- _Directions_: Produce as output only the lines below starting at the line with "7. Later turns." and continuing through the line with "- At c=2, norm", each one exactly as written.

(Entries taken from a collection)
※

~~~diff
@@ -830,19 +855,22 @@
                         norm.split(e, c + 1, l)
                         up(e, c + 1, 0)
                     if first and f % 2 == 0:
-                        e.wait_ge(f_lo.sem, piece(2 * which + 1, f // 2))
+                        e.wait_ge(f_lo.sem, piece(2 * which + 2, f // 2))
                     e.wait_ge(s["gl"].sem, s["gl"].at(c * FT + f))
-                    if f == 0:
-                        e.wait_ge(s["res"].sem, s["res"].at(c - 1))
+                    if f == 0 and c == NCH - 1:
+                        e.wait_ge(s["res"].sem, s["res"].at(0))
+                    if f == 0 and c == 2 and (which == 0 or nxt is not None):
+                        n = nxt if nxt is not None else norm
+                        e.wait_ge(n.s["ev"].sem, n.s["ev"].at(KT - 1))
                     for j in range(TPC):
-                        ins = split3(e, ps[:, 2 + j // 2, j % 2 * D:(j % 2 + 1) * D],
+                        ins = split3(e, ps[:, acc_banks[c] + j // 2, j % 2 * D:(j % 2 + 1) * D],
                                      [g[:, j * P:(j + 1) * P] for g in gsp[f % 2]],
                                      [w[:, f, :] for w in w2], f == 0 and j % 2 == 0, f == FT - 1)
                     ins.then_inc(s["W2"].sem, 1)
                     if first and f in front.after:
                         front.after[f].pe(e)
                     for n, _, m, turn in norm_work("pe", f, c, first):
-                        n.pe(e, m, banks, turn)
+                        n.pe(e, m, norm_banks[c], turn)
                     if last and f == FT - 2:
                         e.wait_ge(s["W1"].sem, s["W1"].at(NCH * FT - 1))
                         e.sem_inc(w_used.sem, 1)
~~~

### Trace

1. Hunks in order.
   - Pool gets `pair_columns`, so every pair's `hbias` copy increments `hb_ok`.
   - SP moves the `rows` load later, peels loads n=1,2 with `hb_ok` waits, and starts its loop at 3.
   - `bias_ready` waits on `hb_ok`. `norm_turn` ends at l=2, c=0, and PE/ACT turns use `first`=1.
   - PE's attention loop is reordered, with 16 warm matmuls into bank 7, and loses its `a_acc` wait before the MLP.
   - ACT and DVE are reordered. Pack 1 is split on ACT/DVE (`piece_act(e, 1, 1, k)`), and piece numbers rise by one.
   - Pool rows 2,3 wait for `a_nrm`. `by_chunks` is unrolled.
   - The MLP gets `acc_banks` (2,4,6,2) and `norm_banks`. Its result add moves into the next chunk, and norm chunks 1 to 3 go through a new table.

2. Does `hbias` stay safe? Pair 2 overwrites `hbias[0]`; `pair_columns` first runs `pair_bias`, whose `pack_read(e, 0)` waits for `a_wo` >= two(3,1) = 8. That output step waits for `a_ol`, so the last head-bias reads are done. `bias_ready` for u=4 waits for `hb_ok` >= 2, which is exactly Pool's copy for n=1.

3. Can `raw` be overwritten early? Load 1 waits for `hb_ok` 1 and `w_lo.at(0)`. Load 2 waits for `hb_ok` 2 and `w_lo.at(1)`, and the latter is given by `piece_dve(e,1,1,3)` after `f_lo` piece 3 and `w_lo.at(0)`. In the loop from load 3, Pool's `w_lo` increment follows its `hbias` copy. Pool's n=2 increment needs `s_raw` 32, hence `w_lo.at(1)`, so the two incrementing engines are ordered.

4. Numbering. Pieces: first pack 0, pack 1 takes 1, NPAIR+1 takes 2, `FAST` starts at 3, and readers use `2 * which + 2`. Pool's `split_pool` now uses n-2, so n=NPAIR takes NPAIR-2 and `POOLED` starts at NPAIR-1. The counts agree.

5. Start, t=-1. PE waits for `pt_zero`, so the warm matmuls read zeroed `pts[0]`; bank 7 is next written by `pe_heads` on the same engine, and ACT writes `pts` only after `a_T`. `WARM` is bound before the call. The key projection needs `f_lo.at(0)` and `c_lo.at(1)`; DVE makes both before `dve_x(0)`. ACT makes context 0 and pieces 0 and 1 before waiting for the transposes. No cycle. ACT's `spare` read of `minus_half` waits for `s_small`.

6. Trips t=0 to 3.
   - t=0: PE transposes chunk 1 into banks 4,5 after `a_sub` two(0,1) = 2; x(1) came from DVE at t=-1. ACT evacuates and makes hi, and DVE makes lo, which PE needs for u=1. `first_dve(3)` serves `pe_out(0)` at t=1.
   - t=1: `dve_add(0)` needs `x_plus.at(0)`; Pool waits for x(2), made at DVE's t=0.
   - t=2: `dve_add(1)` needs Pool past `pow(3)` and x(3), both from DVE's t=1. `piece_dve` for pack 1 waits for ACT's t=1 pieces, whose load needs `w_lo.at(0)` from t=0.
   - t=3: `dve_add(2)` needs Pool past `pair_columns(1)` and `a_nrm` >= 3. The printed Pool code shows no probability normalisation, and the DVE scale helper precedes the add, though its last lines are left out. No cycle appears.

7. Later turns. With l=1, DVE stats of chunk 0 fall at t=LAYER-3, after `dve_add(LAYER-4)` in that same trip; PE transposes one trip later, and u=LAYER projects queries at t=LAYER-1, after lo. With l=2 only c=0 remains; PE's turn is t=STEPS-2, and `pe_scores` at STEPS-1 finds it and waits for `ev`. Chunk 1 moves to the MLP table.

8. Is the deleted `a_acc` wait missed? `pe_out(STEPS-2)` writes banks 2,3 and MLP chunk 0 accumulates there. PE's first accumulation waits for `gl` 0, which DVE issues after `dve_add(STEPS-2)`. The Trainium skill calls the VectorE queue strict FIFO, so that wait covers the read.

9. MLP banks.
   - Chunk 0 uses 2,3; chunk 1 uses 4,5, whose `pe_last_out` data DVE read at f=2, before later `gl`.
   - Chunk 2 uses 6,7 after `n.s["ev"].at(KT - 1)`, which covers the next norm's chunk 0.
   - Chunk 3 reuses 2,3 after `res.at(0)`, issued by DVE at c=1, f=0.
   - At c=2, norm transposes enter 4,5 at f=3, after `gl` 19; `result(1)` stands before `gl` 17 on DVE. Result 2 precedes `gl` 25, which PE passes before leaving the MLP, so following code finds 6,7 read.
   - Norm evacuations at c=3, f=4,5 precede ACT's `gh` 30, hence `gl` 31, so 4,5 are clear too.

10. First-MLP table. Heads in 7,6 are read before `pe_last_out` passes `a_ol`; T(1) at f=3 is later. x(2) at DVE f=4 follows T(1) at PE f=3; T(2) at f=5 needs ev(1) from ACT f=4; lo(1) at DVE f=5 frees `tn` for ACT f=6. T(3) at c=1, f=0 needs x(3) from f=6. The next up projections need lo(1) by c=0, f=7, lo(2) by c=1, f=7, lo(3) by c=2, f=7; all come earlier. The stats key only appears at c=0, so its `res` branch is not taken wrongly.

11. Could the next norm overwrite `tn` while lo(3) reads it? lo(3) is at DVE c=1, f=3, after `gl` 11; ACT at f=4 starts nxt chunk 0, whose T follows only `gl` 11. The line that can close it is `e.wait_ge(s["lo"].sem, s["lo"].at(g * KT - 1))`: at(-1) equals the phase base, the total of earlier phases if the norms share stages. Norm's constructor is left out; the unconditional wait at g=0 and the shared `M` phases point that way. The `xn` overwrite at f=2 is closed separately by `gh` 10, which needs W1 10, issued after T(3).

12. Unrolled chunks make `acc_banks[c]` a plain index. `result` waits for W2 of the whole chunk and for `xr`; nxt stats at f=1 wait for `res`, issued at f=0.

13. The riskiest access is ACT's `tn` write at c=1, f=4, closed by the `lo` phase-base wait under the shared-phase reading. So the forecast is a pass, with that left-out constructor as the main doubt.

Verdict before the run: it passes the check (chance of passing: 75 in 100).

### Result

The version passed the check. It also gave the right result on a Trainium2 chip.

※

- _Solution for this problem_:
7. Later turns. With l=1, DVE stats of chunk 0 fall at t=LAYER-3, after `dve_add(LAYER-4)` in that same trip; PE transposes one trip later, and u=LAYER projects queries at t=LAYER-1, after lo. With l=2 only c=0 remains; PE's turn is t=STEPS-2, and `pe_scores` at STEPS-1 finds it and waits for `ev`. Chunk 1 moves to the MLP table.

8. Is the deleted `a_acc` wait missed? `pe_out(STEPS-2)` writes banks 2,3 and MLP chunk 0 accumulates there. PE's first accumulation waits for `gl` 0, which DVE issues after `dve_add(STEPS-2)`. The Trainium skill calls the VectorE queue strict FIFO, so that wait covers the read.

9. MLP banks.
   - Chunk 0 uses 2,3; chunk 1 uses 4,5, whose `pe_last_out` data DVE read at f=2, before later `gl`.
   - Chunk 2 uses 6,7 after `n.s["ev"].at(KT - 1)`, which covers the next norm's chunk 0.
   - Chunk 3 reuses 2,3 after `res.at(0)`, issued by DVE at c=1, f=0.
   - At c=2, norm transposes enter 4,5 at f=3, after `gl` 19; `result(1)` stands before `gl` 17 on DVE. Result 2 precedes `gl` 25, which PE passes before leaving the MLP, so following code finds 6,7 read.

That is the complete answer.